Слова ее разлетелись по всему селу, дошли до ушей всякого, и, словно эхо, на эти слова зазвучало:

— Она ж дурноватая.

Только старый сельский фельдшер Мужеловский на это многозначительно изрек:

— Мне б еще одну такую Машуню — и сушить сухари можно смело. Или завещание писать...

Зато тетка Пелагея испила в эту весну горюшка не одну чарку. Вначале простудилась Олюшка и весь апрель, пугая ее сухим и надрывным кашлем, горела в горячке, потом сдурел Данило вконец и стал по пьяни рубить старый орех, который, хоть и скупо, но еще сыпал по осени мелкими, с мягкой кожурою, орехами, то теперь нет просвету от Машуниного петуха, канителившего ее пернатое хозяйство.

Над этой бедой посмеивалась вся околица, дружно высказав мнение:

— Какова Машуня, таков и ее петух... Дело же было вполне житейское.

...Всю теплую и жизнедарную весну дюжина отяжелевших и ставших малость подслеповатыми Пела-геиных куриц, во главе с бордово-красным небольшим петухом, просидела взаперти. Чтоб бестолковая птица не клевала и не мяла поднимающийся дружным веселым ковром ячмень, прямо за садом, хозяйственная тетка держала ее в заключении курятника. Выпускала, конечно, на свет Божий поглядеть, но только к заходу солнца, когда шустрые потемки, не долго мешкая, спешили загнать боязливых в сумерках куриц в свой дом обратно.

А с раннего утра сидевшие за плетенным из ивняка забором куры могли вдоволь насмотреться на соседского петуха с павлиньим хвостом и такими же крыльями. Крепкие и высокие его ноги, в пышных, серебристых вверху, шароварах, целый день топтались у плетня, отделявшего два хозяйских двора.

Красный же собрат сердито и отчаянно вскрикивал и, сам себя испугав, начинал непрерывно истерически кукарекать.

— Пошто дивоваться, что мужикам чужие бабы слаще, чем свои, законные, — говорила тетка Пелагея и показывала на Машуниного сивого великана, который, всполошившись от чужого крика, принимался волноваться пуще прежнего: ходил взад-вперед и, схватив невидимое зернышко, дробил его для отделенных прутьями любушек крепким изогнутым клювом, созывая их мелкими переливами всевозможного петушиного наречья. Куры, повытягивав шеи, оставались несолоно хлебавши.
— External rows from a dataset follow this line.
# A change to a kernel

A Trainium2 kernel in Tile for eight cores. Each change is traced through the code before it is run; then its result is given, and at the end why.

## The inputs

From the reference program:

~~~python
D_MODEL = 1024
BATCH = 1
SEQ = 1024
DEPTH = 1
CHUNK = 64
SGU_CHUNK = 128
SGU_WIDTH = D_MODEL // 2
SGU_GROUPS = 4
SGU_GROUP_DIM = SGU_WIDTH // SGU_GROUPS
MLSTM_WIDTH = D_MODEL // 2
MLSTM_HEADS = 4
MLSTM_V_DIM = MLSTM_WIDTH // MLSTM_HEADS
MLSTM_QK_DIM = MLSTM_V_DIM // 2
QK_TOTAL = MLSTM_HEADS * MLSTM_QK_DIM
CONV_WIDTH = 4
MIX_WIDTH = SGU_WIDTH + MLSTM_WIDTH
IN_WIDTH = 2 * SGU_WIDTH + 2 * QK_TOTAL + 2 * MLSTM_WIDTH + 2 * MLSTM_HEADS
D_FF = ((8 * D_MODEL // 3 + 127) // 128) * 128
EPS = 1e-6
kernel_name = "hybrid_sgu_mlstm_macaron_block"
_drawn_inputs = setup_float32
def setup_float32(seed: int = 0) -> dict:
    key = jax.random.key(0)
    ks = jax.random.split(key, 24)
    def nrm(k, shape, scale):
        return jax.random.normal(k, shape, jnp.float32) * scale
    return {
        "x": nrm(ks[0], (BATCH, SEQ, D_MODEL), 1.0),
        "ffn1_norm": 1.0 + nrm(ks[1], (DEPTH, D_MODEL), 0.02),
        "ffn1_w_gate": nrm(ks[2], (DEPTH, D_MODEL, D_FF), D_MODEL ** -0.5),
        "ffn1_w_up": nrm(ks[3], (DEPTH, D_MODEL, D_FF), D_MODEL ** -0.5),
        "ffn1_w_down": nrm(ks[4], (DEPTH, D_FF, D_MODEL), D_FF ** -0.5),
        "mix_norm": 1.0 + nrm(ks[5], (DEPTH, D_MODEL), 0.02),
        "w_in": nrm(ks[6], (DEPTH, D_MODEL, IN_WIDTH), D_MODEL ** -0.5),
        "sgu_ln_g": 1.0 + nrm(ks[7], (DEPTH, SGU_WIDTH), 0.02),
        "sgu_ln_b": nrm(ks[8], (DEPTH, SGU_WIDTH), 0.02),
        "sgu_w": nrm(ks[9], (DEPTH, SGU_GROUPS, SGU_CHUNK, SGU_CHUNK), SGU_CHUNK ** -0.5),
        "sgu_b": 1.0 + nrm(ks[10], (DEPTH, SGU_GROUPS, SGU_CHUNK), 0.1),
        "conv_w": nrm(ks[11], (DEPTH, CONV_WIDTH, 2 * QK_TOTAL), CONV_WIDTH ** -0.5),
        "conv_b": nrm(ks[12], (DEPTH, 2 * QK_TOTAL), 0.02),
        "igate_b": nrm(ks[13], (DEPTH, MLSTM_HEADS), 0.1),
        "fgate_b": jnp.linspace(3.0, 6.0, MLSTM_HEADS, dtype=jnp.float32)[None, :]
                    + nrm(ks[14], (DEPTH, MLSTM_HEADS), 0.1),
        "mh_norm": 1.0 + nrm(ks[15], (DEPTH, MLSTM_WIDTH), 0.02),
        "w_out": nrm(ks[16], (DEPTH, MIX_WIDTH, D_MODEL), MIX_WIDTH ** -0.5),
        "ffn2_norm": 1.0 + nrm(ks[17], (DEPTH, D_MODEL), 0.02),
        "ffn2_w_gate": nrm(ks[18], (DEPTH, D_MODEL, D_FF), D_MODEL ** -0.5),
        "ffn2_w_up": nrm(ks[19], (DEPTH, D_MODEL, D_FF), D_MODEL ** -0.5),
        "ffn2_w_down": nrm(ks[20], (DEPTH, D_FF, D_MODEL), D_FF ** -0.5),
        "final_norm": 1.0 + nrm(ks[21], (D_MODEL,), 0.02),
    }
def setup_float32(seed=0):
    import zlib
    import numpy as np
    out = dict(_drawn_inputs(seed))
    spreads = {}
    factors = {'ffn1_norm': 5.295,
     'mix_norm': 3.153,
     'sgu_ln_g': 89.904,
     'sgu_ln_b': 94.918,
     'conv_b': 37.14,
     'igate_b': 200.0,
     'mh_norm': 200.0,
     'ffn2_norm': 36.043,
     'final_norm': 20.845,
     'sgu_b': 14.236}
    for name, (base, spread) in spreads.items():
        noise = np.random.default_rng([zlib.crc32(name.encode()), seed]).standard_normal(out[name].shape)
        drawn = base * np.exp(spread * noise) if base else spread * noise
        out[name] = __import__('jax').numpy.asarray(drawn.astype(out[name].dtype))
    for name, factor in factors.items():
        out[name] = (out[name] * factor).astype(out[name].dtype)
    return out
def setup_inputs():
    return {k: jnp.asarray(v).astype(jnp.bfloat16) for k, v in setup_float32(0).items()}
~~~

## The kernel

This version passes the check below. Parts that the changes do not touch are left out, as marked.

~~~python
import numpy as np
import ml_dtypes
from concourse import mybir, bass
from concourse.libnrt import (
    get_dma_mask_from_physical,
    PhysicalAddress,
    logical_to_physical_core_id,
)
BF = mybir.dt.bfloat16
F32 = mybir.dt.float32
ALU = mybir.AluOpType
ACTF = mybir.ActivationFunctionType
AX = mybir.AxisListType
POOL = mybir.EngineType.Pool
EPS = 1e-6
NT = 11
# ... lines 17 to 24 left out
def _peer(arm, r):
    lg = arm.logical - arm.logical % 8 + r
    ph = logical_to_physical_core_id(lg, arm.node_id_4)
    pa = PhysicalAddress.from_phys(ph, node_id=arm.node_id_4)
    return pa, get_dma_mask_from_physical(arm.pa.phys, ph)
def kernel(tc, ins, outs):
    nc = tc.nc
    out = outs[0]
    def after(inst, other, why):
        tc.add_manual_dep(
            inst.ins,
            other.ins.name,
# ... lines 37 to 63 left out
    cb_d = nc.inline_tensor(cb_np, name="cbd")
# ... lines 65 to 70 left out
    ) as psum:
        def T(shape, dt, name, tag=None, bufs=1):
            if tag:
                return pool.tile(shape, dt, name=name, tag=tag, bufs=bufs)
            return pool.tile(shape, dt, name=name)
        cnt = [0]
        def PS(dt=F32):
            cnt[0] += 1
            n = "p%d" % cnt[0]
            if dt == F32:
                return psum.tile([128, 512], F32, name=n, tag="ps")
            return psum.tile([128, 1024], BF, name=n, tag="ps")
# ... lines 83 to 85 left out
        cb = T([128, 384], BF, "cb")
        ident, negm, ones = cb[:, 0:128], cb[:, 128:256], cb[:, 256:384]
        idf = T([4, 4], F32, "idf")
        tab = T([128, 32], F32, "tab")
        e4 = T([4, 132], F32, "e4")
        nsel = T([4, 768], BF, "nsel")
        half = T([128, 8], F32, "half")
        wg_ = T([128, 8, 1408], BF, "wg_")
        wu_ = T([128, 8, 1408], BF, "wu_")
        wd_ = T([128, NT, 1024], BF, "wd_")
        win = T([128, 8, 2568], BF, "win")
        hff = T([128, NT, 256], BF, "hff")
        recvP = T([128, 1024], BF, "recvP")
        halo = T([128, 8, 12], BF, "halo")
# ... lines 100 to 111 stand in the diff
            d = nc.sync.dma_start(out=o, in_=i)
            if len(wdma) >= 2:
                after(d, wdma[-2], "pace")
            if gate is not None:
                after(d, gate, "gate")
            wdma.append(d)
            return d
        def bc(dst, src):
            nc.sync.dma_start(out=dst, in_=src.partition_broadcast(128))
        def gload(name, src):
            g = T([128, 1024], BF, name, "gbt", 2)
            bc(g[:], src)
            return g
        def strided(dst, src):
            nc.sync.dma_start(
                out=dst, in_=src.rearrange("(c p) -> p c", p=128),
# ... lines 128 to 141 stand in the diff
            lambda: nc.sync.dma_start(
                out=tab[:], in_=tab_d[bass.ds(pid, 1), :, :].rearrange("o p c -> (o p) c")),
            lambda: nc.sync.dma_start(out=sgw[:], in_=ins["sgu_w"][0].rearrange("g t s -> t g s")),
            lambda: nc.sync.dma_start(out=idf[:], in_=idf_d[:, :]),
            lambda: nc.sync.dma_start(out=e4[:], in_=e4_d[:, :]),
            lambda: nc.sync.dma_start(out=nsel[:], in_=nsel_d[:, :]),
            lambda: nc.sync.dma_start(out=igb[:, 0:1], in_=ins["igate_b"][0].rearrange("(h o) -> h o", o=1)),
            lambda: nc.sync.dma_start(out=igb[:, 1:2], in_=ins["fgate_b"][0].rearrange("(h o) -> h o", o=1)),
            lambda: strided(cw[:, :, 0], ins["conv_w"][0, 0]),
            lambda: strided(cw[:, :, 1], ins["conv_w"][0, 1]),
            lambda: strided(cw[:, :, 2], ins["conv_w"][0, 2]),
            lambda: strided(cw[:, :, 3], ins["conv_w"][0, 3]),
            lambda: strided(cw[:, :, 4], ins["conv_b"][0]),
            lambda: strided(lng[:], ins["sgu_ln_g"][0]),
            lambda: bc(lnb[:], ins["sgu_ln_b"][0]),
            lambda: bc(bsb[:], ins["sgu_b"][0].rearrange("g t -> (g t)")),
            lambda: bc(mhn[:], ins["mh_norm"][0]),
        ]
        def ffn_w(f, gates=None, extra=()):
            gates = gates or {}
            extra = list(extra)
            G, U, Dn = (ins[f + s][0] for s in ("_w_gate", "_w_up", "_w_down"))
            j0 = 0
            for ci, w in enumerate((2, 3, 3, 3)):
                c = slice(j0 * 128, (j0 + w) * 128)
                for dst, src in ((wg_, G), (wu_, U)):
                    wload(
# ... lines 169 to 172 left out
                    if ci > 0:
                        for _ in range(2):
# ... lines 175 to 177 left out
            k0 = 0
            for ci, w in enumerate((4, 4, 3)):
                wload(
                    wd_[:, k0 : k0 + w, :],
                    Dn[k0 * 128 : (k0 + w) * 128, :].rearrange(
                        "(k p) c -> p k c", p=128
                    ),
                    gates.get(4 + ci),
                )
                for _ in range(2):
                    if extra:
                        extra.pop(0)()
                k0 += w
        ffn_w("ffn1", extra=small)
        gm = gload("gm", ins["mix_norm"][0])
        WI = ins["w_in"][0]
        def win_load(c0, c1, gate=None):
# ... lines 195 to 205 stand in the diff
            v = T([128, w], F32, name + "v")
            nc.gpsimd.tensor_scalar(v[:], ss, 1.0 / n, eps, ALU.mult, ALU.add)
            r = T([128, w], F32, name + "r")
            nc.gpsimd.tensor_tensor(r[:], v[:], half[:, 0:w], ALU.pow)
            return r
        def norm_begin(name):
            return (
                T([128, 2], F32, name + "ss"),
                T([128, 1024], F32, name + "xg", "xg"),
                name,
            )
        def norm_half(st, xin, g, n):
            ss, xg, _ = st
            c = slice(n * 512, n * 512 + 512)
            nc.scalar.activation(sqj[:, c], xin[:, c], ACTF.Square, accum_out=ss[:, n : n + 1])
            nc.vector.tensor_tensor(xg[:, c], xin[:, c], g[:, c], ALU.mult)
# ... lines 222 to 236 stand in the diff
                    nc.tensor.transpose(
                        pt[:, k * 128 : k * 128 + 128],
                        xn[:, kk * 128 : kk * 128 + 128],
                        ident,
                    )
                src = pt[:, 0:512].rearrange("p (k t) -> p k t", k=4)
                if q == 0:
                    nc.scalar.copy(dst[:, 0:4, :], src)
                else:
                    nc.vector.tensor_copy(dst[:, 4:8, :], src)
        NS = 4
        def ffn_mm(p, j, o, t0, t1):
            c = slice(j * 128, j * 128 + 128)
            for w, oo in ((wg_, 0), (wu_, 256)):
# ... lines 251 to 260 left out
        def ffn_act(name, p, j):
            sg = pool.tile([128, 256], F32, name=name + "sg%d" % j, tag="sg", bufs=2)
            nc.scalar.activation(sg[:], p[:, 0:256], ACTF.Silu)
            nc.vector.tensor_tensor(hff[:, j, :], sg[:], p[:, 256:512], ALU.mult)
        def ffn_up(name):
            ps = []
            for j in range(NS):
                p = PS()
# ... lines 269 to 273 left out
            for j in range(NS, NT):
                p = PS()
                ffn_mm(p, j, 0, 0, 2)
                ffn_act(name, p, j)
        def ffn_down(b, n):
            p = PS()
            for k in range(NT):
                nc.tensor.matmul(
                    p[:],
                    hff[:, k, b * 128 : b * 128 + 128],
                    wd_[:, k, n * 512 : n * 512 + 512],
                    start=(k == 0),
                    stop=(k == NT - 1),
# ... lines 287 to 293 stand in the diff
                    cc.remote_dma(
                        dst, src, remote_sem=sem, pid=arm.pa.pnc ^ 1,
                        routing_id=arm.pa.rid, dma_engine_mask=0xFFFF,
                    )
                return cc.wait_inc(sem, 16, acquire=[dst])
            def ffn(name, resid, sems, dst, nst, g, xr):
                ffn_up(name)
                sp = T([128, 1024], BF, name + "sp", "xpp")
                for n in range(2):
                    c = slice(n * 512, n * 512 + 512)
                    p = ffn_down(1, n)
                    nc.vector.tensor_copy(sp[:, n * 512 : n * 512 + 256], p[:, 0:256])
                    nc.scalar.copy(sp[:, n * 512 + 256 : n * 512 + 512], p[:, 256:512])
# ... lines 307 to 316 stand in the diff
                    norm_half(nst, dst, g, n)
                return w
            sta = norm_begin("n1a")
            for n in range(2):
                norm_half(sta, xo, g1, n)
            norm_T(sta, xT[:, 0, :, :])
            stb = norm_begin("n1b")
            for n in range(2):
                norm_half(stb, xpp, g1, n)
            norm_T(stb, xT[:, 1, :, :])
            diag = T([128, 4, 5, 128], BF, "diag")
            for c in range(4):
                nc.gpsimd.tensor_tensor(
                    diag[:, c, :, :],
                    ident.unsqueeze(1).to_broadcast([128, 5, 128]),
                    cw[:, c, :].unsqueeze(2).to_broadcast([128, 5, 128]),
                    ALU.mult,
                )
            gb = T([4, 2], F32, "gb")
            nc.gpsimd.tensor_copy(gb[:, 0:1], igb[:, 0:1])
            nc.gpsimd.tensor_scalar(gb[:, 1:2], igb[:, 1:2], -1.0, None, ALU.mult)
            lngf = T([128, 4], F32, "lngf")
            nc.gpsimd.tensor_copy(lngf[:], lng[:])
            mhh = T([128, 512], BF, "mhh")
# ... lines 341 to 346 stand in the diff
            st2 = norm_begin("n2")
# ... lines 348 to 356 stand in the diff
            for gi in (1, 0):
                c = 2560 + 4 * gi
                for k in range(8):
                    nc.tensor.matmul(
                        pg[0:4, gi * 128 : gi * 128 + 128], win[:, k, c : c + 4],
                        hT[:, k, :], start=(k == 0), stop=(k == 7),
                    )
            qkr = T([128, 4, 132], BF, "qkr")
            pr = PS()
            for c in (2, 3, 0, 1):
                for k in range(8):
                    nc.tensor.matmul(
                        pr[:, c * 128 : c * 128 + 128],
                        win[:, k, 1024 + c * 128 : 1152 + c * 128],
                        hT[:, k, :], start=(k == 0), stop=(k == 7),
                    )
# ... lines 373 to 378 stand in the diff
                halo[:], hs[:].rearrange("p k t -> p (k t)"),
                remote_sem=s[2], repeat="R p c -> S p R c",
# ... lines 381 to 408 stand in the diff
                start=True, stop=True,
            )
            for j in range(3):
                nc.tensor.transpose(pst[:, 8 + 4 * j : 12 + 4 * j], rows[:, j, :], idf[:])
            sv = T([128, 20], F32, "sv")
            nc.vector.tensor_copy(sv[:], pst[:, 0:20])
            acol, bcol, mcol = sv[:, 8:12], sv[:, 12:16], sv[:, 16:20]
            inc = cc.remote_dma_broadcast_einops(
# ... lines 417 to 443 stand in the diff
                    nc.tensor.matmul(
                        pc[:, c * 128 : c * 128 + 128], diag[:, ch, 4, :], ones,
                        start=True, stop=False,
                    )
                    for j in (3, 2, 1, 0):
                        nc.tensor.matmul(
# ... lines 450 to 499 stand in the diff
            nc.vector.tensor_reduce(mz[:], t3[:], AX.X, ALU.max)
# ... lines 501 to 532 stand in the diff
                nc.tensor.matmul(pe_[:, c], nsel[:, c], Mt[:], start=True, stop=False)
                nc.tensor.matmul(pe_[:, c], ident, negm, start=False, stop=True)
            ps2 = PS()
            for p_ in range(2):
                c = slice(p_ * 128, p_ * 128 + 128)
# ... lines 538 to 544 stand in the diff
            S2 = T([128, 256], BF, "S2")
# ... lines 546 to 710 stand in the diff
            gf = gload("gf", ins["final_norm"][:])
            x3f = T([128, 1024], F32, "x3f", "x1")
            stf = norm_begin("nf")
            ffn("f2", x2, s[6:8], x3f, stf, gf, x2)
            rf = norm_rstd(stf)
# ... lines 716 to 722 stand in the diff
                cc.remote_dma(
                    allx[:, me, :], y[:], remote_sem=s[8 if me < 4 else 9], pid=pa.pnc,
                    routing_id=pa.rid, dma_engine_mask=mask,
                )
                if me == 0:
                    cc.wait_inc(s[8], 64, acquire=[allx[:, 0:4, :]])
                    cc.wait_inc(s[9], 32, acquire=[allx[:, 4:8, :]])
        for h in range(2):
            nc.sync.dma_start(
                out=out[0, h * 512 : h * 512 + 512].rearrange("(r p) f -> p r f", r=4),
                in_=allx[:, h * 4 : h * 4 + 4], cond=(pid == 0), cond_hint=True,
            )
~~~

А когда чужому петуху становилось уже совсем невтерпеж, Пелагея открывала заветную ивовую дверцу и желанные крали стремглав бросались в сад щипать зеленый спорыш.

Олюшка, заприметив, что деда Данилы нет дома, что есть духу помчалась в сад. И к своему великому изумлению заприметила: сивый петух ведет себя точь-в-точь, как седой дед Данило, — сердито и, главное, не шутейно обижает всех подряд.

Глава чужого гарема первым делом шел в атаку на ненавистного Пелагеиного петуха, и тот, не раз испытавши неравенство сил, скрепя сердце, отступал.

Обежав пару раз для порядку новое созвездие хвостатых, сивый сосед принимался за соблюдаемый им до тонкости петушиный ритуал.

Жалостливая тетка Пелагея, видя, как, праздно простояв все короткое дозакатное время столбом, не спуская глаз с родного семейства, не склевав ни единой травинки, ее робкий петушок стал со временем свыкаться с несчастьем, томилась больным сердцем, замечая, правда, иной раз с непонятной и себе самой отрадой, как отбившаяся от неусыпных глаз сивого какая-нибудь пестрая раззява оказывалась в доступном для красного супруга поле, и тогда тот, отрезая дорогу к подругам, настойчиво и упорно гнал ее в шумящий лесом ячмень. Пока пеструха, опомнившись, не торопилась по скудности своих мозгов обратно в общество...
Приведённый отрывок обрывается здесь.